7. The Fatal Flaw: Why "Anti-Human" Companies Can't Build Trusted AI

This brings us to the ultimate hurdle. The industry is betting its future on AI that acts as a "companion" or "assistant."
But here is the paradox: To make AI work, it needs to embody the very traits that Big Tech has spent twenty years eliminating to protect their profit margins.
- Truth vs. Engagement: AI must be accurate but tech business models are built to optimize for engagement, not truth.
- Empathy vs. Efficiency: AI requires a nuance of understanding. Tech culture is built on binary efficiency, blindly executing without questioning or imagining.
The Correction: The companies that survive the AI transition won't necessarily be the ones with the most GPUs. They will be the ones that relearn how to be "human-centric." They will be the ones that invest in safety, transparency, and accountability, even if it hurts their margins in the short term.
Conclusion
The "perfect" software business model is finally meeting a variable it can't control: the consequences of its own blind ambition. The very things (or lack thereof...) that make tech companies ridiculously profitable, are exactly what’s breaking AI: a lack of relationship, trust, and integrity.

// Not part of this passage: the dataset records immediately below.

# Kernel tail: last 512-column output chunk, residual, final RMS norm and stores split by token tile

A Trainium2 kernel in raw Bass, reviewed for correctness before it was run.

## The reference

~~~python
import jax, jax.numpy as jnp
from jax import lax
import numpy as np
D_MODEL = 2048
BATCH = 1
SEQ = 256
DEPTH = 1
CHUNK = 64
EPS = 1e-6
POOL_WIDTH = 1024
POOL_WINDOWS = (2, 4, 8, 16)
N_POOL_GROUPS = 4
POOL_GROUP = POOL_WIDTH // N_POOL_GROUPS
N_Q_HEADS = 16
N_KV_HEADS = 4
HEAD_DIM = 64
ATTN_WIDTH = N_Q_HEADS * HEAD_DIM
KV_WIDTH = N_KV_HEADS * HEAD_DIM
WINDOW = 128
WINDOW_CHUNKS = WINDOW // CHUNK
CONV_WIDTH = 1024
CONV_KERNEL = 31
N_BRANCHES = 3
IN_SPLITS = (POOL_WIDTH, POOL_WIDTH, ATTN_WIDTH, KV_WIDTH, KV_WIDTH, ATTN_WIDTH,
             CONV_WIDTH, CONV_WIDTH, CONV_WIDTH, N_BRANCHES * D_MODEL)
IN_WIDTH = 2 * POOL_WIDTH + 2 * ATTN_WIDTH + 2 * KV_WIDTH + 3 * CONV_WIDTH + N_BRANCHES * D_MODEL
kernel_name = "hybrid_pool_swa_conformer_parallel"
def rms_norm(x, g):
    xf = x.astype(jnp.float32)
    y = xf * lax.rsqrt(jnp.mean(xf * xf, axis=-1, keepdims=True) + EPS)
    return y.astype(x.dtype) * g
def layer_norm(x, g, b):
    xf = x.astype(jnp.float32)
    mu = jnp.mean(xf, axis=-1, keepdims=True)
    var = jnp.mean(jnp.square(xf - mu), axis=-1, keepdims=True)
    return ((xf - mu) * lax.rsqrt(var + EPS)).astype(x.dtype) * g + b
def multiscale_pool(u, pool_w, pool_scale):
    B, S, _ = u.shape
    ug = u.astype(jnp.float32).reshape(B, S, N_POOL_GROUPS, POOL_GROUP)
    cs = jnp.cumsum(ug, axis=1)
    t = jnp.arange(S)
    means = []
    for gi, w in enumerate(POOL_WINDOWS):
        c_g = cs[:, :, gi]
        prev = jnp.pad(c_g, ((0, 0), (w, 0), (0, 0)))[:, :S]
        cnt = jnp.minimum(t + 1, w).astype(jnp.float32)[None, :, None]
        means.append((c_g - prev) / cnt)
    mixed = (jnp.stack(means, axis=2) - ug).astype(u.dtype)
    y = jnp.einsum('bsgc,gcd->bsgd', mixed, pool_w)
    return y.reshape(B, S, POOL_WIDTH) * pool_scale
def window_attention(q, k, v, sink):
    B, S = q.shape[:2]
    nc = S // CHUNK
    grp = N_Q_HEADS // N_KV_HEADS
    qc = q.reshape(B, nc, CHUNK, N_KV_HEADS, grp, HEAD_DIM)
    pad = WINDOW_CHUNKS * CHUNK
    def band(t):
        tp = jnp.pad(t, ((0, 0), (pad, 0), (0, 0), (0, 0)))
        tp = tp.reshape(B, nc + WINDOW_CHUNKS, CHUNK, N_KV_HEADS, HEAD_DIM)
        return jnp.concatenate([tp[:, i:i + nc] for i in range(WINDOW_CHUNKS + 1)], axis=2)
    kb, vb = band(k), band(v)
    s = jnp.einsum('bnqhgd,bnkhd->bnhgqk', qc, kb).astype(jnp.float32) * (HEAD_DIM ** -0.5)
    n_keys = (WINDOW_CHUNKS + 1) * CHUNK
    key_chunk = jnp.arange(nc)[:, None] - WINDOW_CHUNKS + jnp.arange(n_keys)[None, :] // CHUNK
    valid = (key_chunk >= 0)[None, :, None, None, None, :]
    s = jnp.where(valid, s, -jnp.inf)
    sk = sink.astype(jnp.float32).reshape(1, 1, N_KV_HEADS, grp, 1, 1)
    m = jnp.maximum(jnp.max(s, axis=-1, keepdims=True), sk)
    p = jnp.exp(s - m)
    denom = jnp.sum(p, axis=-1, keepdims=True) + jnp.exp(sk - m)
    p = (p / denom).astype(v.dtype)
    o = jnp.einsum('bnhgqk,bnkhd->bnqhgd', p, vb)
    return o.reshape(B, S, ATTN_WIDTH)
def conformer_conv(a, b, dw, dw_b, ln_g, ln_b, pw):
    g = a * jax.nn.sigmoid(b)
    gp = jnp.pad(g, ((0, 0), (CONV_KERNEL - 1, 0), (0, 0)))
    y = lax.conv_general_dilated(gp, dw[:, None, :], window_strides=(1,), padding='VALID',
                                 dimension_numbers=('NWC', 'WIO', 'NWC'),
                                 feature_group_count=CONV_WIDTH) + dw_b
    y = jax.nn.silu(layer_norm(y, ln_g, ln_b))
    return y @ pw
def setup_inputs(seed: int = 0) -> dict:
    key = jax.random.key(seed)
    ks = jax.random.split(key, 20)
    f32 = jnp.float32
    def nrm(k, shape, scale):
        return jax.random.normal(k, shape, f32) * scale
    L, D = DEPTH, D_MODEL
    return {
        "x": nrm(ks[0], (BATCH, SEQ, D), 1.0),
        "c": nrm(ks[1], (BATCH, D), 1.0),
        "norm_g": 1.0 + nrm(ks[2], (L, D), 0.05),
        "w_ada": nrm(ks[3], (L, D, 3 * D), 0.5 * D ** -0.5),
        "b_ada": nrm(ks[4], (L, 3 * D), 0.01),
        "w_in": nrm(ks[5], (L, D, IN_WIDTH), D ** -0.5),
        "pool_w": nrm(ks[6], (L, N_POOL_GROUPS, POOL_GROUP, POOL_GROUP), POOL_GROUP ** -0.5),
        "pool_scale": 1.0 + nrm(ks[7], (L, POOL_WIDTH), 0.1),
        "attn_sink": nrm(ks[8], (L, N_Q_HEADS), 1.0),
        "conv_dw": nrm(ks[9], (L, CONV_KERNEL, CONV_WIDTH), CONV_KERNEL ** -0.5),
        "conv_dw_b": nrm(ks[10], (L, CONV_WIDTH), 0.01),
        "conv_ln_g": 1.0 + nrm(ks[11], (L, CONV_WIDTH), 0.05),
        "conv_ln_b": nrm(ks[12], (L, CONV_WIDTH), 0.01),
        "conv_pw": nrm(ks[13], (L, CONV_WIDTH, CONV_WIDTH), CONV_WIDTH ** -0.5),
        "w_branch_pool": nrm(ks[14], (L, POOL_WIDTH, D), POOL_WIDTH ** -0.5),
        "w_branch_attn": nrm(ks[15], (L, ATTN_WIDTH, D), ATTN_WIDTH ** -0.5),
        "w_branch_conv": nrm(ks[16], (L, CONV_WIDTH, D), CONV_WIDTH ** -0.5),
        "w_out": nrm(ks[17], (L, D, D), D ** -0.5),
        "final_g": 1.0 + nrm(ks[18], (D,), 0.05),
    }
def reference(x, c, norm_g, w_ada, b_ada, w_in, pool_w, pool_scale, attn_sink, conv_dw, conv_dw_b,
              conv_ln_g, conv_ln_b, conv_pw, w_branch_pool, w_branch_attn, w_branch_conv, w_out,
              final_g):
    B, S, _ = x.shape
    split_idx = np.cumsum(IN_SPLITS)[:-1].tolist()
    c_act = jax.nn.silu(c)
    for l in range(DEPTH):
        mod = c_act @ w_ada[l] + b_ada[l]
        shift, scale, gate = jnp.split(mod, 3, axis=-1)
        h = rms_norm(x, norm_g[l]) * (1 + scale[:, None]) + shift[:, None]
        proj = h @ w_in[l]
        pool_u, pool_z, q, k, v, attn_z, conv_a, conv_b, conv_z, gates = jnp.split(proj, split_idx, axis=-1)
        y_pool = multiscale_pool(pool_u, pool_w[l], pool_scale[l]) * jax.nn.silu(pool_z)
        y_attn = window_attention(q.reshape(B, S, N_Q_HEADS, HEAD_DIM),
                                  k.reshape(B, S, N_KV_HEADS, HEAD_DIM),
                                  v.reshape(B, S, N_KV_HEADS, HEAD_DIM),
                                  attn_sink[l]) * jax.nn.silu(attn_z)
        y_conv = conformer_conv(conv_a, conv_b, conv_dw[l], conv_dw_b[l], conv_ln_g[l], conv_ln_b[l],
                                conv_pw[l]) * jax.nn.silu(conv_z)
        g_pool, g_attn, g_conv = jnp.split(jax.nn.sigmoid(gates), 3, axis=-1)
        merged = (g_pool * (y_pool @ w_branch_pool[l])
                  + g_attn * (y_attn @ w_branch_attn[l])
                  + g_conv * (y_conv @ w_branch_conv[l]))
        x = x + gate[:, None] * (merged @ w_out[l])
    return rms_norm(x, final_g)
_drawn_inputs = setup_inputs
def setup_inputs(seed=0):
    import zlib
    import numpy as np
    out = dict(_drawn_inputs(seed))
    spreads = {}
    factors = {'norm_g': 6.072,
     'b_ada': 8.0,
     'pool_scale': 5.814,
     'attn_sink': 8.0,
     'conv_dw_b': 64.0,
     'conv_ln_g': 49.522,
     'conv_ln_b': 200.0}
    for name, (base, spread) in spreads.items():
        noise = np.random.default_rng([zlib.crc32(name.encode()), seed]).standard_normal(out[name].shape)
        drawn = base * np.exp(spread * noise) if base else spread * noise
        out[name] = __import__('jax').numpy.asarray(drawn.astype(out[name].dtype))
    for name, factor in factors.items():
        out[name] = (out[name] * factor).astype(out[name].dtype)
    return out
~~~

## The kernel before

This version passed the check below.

Big Tech has spent years building their own private profit-centered worlds that need fewer and fewer humans. Now that they need to build technology that understands humans, they are finding that their foundation is entirely the wrong shape. The "Mag 7" aren't too big to fail, they are just too big to pivot quickly. The winners of the next decade will be the companies that realize AI isn't about replacing humans; it's about partnering with them with the relationships, integrity, and support that makes great user experiences, but that tech companies never had.